YANQING: Étincelant puis rongé par le doute, Clément Noël est passé par tous les états cet hiver avant de décrocher l'or du slalom des JO de Pékin, mercredi, devant l'Autrichien Johannes Strolz et le Norvégien Sebastian Foss-Solevaag.
Cri rageur et poing serré, ce "bouillonnant qui cache son jeu", selon l'un de ses entraîneurs, a explosé de soulagement dès l'arrivée de sa seconde manche, alors qu'il restait encore cinq adversaires à passer.
Le Vosgien avait beau n'être "pas complètement sûr que c'était très bien", l'air avait déjà changé en bas de "l'Ice River", la piste de Yanqing baignée de soleil: on égale rarement un Noël dans une telle forme.

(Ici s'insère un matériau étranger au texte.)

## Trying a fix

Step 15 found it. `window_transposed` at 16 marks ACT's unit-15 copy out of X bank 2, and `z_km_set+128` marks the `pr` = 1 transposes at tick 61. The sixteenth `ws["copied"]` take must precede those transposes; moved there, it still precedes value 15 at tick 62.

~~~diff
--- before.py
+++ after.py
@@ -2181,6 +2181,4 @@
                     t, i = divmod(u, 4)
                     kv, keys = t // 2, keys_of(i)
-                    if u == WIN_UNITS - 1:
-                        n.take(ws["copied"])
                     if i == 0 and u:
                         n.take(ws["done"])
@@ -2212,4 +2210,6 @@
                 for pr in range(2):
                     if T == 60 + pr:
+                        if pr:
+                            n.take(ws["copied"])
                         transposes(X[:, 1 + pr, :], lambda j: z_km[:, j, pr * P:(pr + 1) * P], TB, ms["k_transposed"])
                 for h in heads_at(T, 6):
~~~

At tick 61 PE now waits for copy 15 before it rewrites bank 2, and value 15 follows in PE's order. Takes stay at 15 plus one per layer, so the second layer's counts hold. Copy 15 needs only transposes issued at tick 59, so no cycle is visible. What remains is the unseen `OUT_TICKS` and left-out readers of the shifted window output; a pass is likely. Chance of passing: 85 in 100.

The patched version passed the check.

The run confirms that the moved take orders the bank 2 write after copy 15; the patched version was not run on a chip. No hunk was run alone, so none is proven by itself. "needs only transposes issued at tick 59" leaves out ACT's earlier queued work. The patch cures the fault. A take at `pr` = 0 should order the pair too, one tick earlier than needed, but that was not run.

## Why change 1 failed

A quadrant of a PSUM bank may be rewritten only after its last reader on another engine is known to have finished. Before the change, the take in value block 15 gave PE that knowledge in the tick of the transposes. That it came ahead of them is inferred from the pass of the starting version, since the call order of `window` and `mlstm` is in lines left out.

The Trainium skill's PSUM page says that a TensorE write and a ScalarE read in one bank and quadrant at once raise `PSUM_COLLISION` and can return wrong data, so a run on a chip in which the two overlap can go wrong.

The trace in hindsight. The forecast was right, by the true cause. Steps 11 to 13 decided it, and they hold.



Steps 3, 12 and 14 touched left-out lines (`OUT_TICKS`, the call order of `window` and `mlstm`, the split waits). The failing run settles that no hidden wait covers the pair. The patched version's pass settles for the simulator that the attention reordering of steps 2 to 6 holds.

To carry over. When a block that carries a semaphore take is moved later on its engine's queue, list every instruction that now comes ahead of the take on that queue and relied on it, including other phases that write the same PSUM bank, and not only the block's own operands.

Un à un, ses rivaux s'y sont cassés les dents, mais il a fallu attendre la marque rouge devant le nom de Johannes Strolz, leader de la première manche, pour que la certitude d'un podium se change en or, la première médaille internationale du Français de 24 ans.
"Je ne me suis jamais projeté avec une médaille olympique, ou à gagner des Coupes du monde, ou quoi que ce soit", a raconté ce surdoué, qui porte depuis des années les espoirs du slalom tricolore.
« Se vider la tête »
"C'est incroyable, c'est une course parfaite aujourd'hui, peut-être la plus importante de toute ma carrière. C'est très rare qu'on puisse jouer une médaille olympique, c'est un 'one shot' une fois tous les quatre ans", a-t-il confié, remisant son flegme habituel pour une émotion palpable.
Quand il a débarqué discrètement en milieu de semaine dernière au Village olympique, seul dans un car, le N°2 mondial du slalom des trois dernières années pouvait nourrir des doutes: allait-il retrouver le ski impérial du début de saison, qui avait assommé l'étape de Val d'Isère, ou renouer avec les frustrations de janvier ?
"Je savais que j'étais en forme. Mes courses en janvier n'ont pas été bonnes, mais j'étais très rapide ici à l'entraînement", a-t-il expliqué, racontant avoir "coupé" une semaine avant de partir en Chine.
"Je pense qu'avant les Jeux il faut se vider la tête. Quand je suis remonté sur les skis, j'ai essayé d'être calme, relâché, de trouver des solutions", a-t-il expliqué.
Dans une discipline à la densité folle, où une vingtaine de skieurs prétendent au podium, le Vosgien a su sortir ce qu'il avait de meilleur pour suivre le destin qu'il s'était tracé en quittant les reliefs doux de son massif natal pour s'exiler à Val d'Isère.
Seize ans après Dénériaz
Déjà victorieux neuf fois en Coupe du monde, Noël a gravé son nom synonyme de fête à jamais dans l'histoire du sport français, alors que le dernier titre tricolore en ski alpin, la descente d'Antoine Dénériaz en 2006, commençait à prendre la poussière.
Dans la tradition du slalom bleu-blanc-rouge, il rejoint les champions olympiques Jean-Pierre Vidal (sacré en 2002), Jean-Claude Killy (1968), Christine (1964) et Marielle Goitschel (1968).
Noël continue son histoire d'amour avec le rendez-vous olympique. Il s'était révélé au très haut niveau avec une quatrième place surprise à Pyeongchang en 2018. Depuis, il a été numéro deux mondial de la spécialité à trois reprises (de 2019 à 2021).
Loin de son allégresse, son coéquipier Alexis Pinturault, diminué à une épaule, a terminé mercredi à la 16e place, et repartira des Jeux sans médaille individuelle pour la première fois de sa carrière. Il reste l'épreuve par équipes mixte samedi au N.1 mondial de l'hiver dernier pour finir les JO sur un sourire.
Derrière Noël, l'Autrichien de moins en moins surprenant Johannes Strolz a pris l'argent à 61/100, six jours après son titre sur le combiné.
Le champion du monde norvégien Sebastian Foss-Solevaag a su revenir très vite d'une récente blessure à un pouce pour s'emparer du bronze à 70/100, neuf centièmes devant son compatriote Henrik Kristoffersen.